一応の報告を終えると九垓が外で待っていた。
「どうした?」
「少し不安になりまして」
「大丈夫だ。その金を食べてみろとは言われなかった。この薬も必要なかった」
「その薬は?」
「自分で作った物だ」
前世以前の記憶を頼りに作ったとは志遠は言わなかった。
その知識は少しは役に立っている。
だが、それを信じる者はいないだろうし、それと同じ事なのだ。
「あの噂の仙女が出したとされる金は陛下の信頼される者に調べさせるということになった。それで本物だとした場合、一気にこの話は片付く」
というのも、あの兄上はそういう話が大嫌いだ。自分のせいもあるだろうが、それを信じようとしない。だから誰かが責めを負うことになるかもしれないが、それはたぶん我が子を愛して! というような発言を繰り返す響妃が受け持つのだろう。自分の子だろうが、それは俺の子でもある! と言って、何やかんやと波乱に満ちた喧嘩というかその怒りの先にやって来る理不尽な結果が目に見える。
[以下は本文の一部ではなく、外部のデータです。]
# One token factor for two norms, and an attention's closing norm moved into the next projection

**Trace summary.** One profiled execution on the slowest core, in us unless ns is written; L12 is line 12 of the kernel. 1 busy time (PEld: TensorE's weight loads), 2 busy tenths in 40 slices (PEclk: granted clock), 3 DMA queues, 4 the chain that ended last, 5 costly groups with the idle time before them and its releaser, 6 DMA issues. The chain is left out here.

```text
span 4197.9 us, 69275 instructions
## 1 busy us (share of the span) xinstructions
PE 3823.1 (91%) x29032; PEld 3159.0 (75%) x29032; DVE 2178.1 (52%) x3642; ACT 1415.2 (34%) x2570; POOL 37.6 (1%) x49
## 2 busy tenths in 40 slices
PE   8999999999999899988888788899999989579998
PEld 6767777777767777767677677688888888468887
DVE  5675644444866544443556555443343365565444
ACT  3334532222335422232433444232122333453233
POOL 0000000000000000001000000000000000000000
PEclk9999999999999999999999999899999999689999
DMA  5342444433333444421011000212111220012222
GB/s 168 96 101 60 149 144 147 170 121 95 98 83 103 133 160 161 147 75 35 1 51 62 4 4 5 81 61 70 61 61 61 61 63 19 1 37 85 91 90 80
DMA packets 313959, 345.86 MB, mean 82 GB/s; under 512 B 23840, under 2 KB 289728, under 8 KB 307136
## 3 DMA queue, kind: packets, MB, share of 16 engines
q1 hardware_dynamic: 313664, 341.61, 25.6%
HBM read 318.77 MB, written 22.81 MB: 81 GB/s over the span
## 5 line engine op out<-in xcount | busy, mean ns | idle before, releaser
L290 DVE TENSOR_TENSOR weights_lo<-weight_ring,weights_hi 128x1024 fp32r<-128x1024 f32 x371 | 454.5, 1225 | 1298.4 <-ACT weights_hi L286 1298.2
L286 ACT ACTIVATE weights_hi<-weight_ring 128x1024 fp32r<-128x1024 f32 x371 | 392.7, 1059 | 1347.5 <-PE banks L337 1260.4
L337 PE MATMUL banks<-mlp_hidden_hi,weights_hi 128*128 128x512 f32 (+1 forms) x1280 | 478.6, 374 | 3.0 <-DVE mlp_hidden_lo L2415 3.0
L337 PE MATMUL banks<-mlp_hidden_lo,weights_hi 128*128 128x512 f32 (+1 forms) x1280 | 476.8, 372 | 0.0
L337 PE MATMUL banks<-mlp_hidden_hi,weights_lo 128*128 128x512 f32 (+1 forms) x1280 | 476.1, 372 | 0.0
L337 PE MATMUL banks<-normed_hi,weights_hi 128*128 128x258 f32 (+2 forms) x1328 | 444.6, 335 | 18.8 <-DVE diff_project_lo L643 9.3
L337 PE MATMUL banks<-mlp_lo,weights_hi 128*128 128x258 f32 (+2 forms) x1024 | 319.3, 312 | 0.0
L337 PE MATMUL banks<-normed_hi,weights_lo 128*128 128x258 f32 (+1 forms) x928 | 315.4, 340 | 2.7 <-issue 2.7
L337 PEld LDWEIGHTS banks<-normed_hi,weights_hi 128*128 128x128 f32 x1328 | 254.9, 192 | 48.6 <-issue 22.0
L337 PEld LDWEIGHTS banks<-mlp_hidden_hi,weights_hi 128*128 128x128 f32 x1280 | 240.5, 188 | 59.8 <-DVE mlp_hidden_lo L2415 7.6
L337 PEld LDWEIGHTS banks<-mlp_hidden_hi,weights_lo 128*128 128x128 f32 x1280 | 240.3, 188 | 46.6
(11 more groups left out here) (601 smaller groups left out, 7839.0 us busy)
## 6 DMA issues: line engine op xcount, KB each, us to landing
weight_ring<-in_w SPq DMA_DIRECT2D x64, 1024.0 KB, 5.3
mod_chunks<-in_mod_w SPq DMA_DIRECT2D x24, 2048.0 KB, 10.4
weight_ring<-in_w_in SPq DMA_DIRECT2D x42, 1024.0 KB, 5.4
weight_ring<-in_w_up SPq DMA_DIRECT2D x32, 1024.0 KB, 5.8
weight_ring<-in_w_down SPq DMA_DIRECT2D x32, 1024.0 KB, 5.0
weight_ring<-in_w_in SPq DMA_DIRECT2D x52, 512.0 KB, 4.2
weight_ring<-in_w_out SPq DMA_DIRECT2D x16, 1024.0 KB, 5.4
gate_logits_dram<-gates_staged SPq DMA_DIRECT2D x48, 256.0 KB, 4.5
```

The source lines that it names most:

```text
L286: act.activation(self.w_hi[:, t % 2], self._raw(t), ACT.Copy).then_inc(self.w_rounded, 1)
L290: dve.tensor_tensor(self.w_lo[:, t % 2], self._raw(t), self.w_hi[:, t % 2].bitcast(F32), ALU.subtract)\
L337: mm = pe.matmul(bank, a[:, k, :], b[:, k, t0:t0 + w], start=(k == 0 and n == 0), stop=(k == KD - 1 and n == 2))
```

それを止めるはずの者はいるにはいるが、その声を聞こうとしない。
それもたぶん自分のせいか――と思いつつ、旭が近くに居ないことを志遠は心配した。
お前は見たか? と九垓に問えば、いいえ……と答える。
どうしてあれは居なくなるのか、また不思議に思った。
それでも兄上は何も言わない。
おかしな事だ。
そうして、その金が本物の金だと知れると国中のその金をどうするか? という話になった。
これは財を成すものというより、願掛けのような物だとしても本物の金はまずいというのが争点で、金の卵同盟にしてもそれをやってる奴を捕まえて見せしめにするのはどうかとかそういう物騒な話が続いている折だった。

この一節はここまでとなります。